■ Excerpts from a dataset:
========================
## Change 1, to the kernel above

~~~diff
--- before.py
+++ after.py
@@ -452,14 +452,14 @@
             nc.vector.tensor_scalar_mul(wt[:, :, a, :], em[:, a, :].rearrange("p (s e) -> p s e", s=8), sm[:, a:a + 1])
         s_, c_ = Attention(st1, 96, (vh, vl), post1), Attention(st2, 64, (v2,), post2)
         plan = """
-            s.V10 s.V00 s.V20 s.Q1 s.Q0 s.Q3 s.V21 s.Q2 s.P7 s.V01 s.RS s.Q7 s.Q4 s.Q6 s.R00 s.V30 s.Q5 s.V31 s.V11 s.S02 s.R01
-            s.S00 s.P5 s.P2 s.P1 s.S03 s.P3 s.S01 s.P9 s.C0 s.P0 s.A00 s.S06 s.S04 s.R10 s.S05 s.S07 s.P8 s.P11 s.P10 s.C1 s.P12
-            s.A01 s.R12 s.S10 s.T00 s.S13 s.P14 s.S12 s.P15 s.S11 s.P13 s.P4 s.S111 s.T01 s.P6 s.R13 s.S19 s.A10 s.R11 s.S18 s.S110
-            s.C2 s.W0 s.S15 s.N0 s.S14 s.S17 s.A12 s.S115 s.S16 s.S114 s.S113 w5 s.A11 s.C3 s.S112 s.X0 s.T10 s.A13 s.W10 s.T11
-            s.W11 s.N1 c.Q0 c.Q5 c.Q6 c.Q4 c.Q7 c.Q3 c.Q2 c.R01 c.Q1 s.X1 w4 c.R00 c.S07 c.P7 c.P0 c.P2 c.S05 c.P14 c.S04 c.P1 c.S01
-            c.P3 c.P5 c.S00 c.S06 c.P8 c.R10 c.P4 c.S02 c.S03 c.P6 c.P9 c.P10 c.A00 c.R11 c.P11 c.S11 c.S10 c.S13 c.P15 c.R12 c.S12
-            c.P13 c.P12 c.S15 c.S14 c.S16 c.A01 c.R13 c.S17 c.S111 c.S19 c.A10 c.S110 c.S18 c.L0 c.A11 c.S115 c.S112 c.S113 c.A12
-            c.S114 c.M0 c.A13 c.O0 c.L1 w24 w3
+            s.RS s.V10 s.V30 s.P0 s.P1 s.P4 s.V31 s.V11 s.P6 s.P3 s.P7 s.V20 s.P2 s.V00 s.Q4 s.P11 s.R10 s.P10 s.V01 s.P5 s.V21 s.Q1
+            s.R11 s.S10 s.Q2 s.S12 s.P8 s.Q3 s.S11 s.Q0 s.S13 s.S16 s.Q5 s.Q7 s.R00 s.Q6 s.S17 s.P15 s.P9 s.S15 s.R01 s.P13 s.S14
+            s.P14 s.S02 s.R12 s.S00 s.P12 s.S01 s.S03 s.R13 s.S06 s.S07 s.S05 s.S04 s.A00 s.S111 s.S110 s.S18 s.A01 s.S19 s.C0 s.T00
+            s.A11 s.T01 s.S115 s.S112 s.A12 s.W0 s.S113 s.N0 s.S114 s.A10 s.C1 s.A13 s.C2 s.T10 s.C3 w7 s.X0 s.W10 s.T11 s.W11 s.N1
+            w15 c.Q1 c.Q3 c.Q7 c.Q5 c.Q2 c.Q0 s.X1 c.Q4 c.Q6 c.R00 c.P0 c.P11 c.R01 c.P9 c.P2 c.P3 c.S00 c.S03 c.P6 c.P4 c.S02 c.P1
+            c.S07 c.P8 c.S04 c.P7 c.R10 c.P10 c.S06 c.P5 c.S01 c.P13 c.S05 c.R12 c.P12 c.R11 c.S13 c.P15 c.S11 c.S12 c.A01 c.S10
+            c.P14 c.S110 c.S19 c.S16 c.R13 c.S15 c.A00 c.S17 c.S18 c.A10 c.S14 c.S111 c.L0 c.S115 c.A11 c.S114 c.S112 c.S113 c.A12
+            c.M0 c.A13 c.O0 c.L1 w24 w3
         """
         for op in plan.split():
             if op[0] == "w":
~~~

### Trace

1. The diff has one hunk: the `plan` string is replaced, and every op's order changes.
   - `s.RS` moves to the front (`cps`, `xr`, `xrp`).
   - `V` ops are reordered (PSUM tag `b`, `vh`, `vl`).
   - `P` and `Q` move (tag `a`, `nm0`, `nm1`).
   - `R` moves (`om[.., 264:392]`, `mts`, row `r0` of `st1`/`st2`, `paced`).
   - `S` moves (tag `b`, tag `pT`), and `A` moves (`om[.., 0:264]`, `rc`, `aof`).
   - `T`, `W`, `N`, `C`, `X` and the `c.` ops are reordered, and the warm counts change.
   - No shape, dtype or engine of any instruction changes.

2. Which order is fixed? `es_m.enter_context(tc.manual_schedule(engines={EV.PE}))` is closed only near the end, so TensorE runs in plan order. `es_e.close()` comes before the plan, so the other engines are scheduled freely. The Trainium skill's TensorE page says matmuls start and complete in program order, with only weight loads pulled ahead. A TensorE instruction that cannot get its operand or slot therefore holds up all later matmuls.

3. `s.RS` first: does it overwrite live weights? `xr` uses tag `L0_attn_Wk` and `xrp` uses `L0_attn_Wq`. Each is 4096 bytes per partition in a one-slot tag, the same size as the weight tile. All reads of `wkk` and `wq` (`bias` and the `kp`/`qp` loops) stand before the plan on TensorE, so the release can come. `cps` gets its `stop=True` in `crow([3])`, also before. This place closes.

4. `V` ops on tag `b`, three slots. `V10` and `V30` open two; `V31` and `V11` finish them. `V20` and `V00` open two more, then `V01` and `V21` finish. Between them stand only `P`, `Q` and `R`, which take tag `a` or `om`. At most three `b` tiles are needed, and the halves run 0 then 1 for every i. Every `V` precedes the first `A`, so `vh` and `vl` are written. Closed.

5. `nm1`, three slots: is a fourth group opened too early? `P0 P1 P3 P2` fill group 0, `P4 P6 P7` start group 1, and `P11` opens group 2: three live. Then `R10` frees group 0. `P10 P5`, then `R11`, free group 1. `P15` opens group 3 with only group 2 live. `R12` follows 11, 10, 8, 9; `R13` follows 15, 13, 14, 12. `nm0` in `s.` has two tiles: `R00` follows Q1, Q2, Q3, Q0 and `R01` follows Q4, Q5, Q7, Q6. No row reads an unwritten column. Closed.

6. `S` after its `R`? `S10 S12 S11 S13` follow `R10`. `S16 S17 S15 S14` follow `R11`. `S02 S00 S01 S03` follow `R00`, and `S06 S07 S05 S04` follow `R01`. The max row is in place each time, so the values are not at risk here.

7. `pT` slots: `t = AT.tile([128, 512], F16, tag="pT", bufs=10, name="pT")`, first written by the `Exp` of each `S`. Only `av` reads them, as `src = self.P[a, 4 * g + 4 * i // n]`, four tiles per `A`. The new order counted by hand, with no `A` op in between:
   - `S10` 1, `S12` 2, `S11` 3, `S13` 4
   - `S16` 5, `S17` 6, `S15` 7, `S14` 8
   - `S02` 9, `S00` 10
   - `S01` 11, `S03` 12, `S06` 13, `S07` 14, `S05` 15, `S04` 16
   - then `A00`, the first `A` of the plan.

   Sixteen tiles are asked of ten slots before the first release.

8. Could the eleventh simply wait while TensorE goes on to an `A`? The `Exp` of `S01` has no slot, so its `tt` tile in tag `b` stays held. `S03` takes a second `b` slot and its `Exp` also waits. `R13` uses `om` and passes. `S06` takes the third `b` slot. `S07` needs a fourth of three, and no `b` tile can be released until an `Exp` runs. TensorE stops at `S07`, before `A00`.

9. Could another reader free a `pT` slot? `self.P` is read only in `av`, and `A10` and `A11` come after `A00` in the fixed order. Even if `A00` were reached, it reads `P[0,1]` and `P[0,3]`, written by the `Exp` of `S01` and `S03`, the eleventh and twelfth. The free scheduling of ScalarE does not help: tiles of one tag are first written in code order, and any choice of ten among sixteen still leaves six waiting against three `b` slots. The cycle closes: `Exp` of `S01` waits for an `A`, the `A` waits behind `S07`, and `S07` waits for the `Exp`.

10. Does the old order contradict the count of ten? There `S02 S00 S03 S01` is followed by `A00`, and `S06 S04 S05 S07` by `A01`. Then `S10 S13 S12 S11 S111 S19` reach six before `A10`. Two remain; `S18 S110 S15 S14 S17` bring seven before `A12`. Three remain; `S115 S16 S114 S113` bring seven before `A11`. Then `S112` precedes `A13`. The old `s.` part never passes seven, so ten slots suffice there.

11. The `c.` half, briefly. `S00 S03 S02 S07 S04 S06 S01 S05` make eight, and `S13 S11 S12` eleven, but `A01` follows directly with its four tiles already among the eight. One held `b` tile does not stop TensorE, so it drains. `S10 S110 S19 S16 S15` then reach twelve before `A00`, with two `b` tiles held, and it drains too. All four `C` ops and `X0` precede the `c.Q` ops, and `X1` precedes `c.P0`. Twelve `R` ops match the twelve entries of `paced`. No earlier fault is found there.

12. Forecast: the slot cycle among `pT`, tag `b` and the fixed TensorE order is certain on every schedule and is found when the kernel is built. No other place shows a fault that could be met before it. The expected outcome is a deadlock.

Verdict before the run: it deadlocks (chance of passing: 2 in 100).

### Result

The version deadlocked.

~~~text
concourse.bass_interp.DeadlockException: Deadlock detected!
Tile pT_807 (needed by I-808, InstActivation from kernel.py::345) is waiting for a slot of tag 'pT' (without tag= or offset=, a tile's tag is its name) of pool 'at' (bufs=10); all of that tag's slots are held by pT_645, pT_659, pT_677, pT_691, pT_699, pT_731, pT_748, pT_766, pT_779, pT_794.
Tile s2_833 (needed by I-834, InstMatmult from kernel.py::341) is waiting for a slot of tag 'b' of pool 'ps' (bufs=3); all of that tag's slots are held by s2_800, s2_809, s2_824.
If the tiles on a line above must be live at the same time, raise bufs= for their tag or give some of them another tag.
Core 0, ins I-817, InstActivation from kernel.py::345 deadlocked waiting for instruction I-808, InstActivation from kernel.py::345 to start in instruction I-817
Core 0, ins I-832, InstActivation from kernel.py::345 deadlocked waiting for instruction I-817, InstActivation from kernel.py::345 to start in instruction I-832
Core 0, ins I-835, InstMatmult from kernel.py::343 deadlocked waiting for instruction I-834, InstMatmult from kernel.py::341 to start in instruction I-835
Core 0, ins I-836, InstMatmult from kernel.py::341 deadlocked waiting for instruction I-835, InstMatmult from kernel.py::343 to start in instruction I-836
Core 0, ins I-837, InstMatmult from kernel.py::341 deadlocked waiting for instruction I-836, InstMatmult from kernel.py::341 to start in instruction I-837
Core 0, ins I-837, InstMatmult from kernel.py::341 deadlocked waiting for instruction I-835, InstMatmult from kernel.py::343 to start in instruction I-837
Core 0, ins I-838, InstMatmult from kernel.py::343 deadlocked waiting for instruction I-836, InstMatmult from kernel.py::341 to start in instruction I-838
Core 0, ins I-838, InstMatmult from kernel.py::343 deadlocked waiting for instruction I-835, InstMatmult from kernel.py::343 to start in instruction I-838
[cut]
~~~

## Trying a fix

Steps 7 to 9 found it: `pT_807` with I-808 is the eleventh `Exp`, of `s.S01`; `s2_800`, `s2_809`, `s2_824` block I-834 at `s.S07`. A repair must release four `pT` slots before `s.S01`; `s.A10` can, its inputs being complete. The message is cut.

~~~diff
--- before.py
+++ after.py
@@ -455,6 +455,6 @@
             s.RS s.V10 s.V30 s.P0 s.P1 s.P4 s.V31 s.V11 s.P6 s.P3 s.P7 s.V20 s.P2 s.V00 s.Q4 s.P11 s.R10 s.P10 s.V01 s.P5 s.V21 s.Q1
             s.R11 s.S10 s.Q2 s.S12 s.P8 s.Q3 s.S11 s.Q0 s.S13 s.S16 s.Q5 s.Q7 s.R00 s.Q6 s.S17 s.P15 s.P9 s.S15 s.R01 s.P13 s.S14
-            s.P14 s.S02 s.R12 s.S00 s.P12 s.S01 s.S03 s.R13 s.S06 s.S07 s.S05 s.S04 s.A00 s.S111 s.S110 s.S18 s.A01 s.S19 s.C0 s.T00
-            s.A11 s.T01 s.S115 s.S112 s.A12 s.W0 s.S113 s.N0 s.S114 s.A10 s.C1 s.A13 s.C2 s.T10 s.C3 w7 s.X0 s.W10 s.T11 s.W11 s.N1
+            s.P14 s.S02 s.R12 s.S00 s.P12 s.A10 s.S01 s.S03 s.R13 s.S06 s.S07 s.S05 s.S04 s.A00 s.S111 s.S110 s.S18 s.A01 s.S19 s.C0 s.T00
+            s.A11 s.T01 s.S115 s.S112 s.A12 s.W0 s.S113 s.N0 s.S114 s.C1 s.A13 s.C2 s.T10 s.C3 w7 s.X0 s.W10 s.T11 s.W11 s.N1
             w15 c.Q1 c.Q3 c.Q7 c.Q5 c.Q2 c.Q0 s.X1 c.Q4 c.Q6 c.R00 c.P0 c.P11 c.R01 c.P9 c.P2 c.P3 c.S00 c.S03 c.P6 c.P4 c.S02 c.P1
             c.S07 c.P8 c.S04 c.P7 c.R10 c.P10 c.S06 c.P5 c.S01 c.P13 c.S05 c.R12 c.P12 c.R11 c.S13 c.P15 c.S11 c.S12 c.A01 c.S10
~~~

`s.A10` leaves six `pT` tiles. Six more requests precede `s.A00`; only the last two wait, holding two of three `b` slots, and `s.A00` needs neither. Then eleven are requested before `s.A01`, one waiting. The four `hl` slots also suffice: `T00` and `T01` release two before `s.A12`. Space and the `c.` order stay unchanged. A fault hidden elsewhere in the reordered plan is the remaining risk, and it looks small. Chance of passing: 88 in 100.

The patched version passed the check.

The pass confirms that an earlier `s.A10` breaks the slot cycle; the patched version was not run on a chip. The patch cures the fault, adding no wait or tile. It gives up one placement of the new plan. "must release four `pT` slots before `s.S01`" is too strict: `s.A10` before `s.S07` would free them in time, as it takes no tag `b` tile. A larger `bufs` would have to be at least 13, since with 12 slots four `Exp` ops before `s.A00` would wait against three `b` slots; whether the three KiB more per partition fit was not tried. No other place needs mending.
========================
Your task is to list each line of the records with the word "InstMatmult".

■ Task response:
Tile s2_833 (needed by I-834, InstMatmult from kernel.py::341) is waiting for a slot of tag 'b' of pool 'ps' (bufs=3); all of that tag's slots are held by s2_800, s2_809, s2_824.
Core 0, ins I-835, InstMatmult from kernel.py::343 deadlocked waiting for instruction I-834, InstMatmult from kernel.py::341 to start in instruction I-835
Core 0, ins I-836, InstMatmult from kernel.py::341 deadlocked waiting for instruction I-835, InstMatmult from kernel.py::343 to start in instruction I-836
Core 0, ins I-837, InstMatmult from kernel.py::341 deadlocked waiting for instruction I-836, InstMatmult from kernel.py::341 to start in instruction I-837
Core 0, ins I-837, InstMatmult from kernel.py::341 deadlocked waiting for instruction I-835, InstMatmult from kernel.py::343 to start in instruction I-837
Core 0, ins I-838, InstMatmult from kernel.py::343 deadlocked waiting for instruction I-836, InstMatmult from kernel.py::341 to start in instruction I-838
Core 0, ins I-838, InstMatmult from kernel.py::343 deadlocked waiting for instruction I-835, InstMatmult from kernel.py::343 to start in instruction I-838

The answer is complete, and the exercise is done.